4.3.2 User Study. We sample 6 distinct identities, each represented by 20 video clips (5 for self-reenactment and 15 for cross-reenactment), and invite 30 participants for the human evaluation. The Mean Opinion Scores (MOS) rating protocol is employed, with participants asked to assess the generated videos across four criteria: (1) MS (Motion Synchronization): To what extent do you agree that the head motion in the animated videos is synchronized with the driving source? and (2) VQ (Video Quality): To what extent do you agree that the overall video quality is high, considering factors such as frame quality, temporal consistency, and so forth? A 5-point Likert scale is used for each criterion, with scores ranging from 1 to 5, where 1 represents "strongly disagree" and 5 represents "strongly agree" (higher scores indicate better performance).

Fig. 5: The perceptual evaluation of our method and baselines for cross-reenactment. Our method demonstrates superior preservation of high-frequency facial details, including features such as teeth and hair. Please zoom in for a closer view. Natural face©*Lizhen Wang et al.* (CC BY), ©*Xuan Gao et al.* (CC BY) and ©*Wojciech Zielonka et al.* (CC BY).

Table 1: (1) Left part: Quantitative evaluation results compared with baseline methods. The best scores are highlighted in bold, with the second-best underlined. Symbols ↓ and ↑ denote whether lower or higher values indicate superior performance, respectively. All experiments were conducted on a single NVIDIA RTX4090 machine. (2) Right part: A 5-point Likert scale is used for the user study, where scores closer to 5 signify better performance.

Methods	PSNR↑	MSE↓	LPIPS↓	FPS↑	Mem.↓	MS↑	VQ↑
	dB	→ 0	→ 0		MB	→ 5
	Quantitative Results					User Study
AvatarMAV	24.1	0.047	0.137	2.58	14.1	3.1	2.3
FlashAvatar	27.8	0.021	0.109	94.5	12.6	3.8	3.1
GaussianBlendshape	26.4	0.017	0.112	22.9	872	3.7	3.6
StreamME	29.7	0.012	0.095	139	2.52	3.9	4.1

4.4 Quality Comparison with Baseline Methods

The quality comparison results of self-reenactment are shown in Table 1 and Figure 4 respectively. From Table 1, our method achieves the best results in user study and quantitative evaluations.

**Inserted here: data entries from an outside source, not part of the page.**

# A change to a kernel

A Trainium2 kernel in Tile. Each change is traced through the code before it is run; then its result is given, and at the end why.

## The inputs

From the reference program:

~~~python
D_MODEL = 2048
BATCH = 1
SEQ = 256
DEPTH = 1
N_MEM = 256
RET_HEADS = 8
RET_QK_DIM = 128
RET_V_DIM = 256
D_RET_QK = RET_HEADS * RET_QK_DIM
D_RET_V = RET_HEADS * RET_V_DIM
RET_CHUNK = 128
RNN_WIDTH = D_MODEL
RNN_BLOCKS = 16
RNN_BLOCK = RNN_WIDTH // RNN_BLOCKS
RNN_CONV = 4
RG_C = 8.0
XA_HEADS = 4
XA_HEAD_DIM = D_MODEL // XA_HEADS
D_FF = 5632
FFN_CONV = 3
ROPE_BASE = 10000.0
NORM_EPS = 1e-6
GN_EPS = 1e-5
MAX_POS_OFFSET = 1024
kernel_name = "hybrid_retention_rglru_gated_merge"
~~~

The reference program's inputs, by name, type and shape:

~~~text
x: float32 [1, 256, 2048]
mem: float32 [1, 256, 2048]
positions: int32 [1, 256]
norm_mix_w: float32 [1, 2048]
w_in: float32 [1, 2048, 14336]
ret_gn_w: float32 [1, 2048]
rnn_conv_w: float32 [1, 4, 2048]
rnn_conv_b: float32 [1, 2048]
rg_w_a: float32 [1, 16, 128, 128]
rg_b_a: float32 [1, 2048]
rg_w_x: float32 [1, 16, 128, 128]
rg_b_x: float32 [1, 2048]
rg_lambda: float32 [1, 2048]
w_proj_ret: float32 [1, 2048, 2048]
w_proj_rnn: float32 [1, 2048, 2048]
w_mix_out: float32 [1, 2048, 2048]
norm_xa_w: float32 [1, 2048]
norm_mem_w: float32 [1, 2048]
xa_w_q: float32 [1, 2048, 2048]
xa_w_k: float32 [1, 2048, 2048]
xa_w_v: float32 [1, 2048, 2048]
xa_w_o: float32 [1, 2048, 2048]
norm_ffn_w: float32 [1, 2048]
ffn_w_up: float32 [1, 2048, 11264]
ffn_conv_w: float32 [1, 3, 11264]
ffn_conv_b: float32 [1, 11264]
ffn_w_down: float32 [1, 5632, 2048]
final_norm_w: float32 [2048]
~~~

The FlashAvatar is a powerful baseline, but still requires a lot of time to train the learnable MLP layers. The AvatarMAV is fast but exhibits limited detail preservation at 512 × 512 resolution.

The perceptual comparisons for cross-reenactment are illustrated in Figure 5, where our method consistently delivers superior results. The AvatarMAV and FlashAvatar exhibit noticeable artifacts on out-of-distribution expressions, as their learnable MLP layers struggle to adapt to expression changes within few iterations (for efficiency). GaussianBlendshape, on the other hand, underperforms due to the lack of conditions aligned with blendshapes during training. Our approach circumvents the need for MLPs and blendshapes as training conditions by directly binding appearance representations to the point cloud, enabling efficient training while preserving high quality across diverse facial expressions.

Table 2: The quantitative results of image quality and number of iterations (Iters.) at each time point. The Iters. represents the training iteration speed in the same unit time, a higher value indicates better training efficiency. Our method achieves comparable quality in just two minutes, whereas other methods require 30 minutes to reach the same standard.

Methods	PSNR	Iters.	PSNR	Iters.	PSNR	Iters.	PSNR	Iters.
	Time = 1s		Time = 10s		Time = 2min		Time = 30in
AvatarMAV	3.12	7.6e¹	21.7	7.9e²	24.1	9.6e³	24.4	1.4e⁵
FlashAvatar	4.90	9.7e¹	12.5	9.4e²	16.9	1.2e⁴	26.8	1.7e⁵
GaussianBlendshape	7.29	2.9e¹	15.6	3.7e²	25.2	4.8e³	25.8	6.1e⁴
StreamME	10.8	1.4e²	23.1	1.5e³	27.2	1.6e⁴	29.8	3.4e⁵

4.5 Efficiency Comparison with Baseline Methods

In addition to quality comparisons, we further validate the efficiency improvements achieved by our method. Specifically, we evaluate the models at various training stages (iterations and time) on testset. The model capacity at each training slot will be examined for comparison. The results are shown in Figure 6 and Table 2, it can be found that compared with the baseline method, our approach achieves convergence within 2 minutes, and simulates dynamic expression from the outset. As shown in Figure 6, our method synthesizes detailed tooth within just 10 seconds and simulates dynamic expressions without any warm-up phase. The efficiency is due to it is geometric foundation, avoiding reliance on learnable MLPs. Additionally, as shown in the Table 2, different from the nearly constant training speed of baseline methods, our method improves training efficiency over time due to the progressively sparse point clouds, which reduce computational redundancy.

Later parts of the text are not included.